The material of the film for preventing adhesion of the bonding material is not particularly limited, but it is preferable to use: for example, synthetic resins such as polypropylene (PP), polyethylene terephthalate (PET), polyimide, and teflon (registered trademark). The film preferably includes an adhesive layer, and the material of the adhesive layer is preferably an acrylic resin, a rubber (for example, a rubber containing natural rubber or synthetic rubber as a main component), or a silicone resin.

As the film for preventing adhesion of the bonding material, for example, an adhesive film having a thickness of 20 to 50 μm can be preferably used.

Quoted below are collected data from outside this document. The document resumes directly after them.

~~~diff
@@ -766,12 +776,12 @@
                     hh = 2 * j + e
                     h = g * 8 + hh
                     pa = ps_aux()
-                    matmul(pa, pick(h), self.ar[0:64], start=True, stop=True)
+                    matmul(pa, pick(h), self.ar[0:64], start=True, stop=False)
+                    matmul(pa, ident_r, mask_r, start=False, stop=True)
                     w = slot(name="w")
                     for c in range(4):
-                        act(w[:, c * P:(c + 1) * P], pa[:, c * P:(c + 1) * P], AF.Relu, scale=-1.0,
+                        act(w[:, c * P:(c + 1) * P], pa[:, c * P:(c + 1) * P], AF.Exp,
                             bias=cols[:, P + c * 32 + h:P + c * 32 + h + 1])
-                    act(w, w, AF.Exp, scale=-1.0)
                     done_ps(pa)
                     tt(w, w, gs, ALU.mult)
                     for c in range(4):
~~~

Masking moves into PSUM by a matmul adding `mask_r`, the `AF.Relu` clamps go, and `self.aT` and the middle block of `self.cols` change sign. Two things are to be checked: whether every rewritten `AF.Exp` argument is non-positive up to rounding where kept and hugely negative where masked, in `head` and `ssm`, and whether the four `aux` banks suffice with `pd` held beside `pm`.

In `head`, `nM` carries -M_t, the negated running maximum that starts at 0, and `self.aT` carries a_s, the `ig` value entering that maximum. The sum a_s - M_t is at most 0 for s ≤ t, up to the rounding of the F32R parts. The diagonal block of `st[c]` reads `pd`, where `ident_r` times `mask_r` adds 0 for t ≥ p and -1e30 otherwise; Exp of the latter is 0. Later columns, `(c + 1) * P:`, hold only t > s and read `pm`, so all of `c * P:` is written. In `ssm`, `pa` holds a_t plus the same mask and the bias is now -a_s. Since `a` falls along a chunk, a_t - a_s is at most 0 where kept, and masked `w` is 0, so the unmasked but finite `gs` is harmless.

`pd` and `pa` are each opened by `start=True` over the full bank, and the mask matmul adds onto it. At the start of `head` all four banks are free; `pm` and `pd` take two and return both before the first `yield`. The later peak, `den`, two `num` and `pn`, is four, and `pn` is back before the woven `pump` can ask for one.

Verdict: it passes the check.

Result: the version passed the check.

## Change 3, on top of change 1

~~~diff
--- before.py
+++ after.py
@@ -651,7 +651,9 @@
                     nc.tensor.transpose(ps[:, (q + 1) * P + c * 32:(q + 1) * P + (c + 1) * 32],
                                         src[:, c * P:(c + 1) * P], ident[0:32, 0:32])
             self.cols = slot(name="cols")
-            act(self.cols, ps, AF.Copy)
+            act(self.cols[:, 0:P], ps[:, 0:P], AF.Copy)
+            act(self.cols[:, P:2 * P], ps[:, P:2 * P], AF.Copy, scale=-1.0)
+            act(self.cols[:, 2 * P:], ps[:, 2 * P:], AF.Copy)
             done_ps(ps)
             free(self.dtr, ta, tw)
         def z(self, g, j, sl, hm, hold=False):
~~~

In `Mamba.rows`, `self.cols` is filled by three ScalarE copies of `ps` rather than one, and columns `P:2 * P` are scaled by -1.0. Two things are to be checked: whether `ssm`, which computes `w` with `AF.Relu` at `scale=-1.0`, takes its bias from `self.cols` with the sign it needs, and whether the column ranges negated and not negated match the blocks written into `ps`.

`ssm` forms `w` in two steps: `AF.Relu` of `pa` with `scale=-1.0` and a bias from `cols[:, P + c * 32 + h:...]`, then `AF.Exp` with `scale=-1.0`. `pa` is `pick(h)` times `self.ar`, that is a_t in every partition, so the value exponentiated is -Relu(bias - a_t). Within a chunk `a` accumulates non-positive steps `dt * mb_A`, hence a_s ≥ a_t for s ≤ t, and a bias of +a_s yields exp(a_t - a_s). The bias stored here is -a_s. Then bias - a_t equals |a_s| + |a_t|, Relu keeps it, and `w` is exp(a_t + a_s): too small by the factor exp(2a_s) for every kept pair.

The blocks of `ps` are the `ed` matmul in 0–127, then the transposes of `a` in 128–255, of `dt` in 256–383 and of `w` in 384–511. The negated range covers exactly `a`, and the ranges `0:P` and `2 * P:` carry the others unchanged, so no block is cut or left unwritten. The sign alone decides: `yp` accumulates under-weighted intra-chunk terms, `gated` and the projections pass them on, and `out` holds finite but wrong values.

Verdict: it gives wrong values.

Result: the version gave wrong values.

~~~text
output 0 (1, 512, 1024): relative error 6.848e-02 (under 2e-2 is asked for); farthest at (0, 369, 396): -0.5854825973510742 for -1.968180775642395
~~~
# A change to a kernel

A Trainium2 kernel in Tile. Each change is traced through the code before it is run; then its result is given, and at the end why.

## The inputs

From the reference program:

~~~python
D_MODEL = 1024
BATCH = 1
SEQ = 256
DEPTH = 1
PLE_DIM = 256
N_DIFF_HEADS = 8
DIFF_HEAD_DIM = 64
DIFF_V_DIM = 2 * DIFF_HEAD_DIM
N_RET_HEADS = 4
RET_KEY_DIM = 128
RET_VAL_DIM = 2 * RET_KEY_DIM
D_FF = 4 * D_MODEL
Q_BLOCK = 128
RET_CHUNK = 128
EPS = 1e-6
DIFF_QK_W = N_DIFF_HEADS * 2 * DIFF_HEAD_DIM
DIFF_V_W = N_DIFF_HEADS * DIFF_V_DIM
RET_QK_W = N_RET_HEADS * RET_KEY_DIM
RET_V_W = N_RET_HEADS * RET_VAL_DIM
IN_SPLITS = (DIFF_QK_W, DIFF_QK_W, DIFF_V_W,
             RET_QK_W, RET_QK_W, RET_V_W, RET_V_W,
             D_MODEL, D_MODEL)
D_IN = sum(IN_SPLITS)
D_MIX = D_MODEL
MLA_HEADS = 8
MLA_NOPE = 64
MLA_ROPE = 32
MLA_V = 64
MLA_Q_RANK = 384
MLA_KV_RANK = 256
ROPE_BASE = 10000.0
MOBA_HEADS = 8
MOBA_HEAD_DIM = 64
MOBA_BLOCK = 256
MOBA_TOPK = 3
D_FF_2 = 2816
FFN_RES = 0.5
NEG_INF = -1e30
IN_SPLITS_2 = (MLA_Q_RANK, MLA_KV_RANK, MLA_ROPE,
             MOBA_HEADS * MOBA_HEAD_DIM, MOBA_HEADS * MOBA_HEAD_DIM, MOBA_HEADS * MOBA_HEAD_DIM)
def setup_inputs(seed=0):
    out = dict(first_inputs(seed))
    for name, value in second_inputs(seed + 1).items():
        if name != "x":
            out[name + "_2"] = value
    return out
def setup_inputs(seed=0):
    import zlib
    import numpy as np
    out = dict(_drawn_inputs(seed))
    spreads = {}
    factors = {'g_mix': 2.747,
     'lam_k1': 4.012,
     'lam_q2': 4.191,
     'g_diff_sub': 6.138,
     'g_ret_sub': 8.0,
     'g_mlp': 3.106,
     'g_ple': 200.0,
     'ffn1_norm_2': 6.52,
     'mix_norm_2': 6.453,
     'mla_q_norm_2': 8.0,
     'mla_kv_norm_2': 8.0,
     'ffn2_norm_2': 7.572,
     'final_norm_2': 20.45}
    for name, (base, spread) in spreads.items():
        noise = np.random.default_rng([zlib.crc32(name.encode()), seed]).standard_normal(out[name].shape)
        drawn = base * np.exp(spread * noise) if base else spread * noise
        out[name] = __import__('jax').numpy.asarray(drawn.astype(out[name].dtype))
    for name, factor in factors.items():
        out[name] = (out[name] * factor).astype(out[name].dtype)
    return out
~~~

As the bonding material, for example, a bonding material prepared by mixing ceramic powder, a dispersion medium (e.g., water, etc.), and, if necessary, additives such as a binder, a peptizer, and a foaming resin can be used. The ceramic is preferably a ceramic containing at least 1 selected from the group consisting of cordierite, mullite, zircon, aluminum titanate, silicon carbide, silicon nitride, zirconia, spinel, indian stone, sapphirine, corundum, and titania, and is more preferably the same material as the honeycomb structure. Examples of the binder include polyvinyl alcohol and methyl cellulose.

The honeycomb structure according to the present invention can be used as a heat exchanger, a catalyst carrier, and the like, in addition to a filter.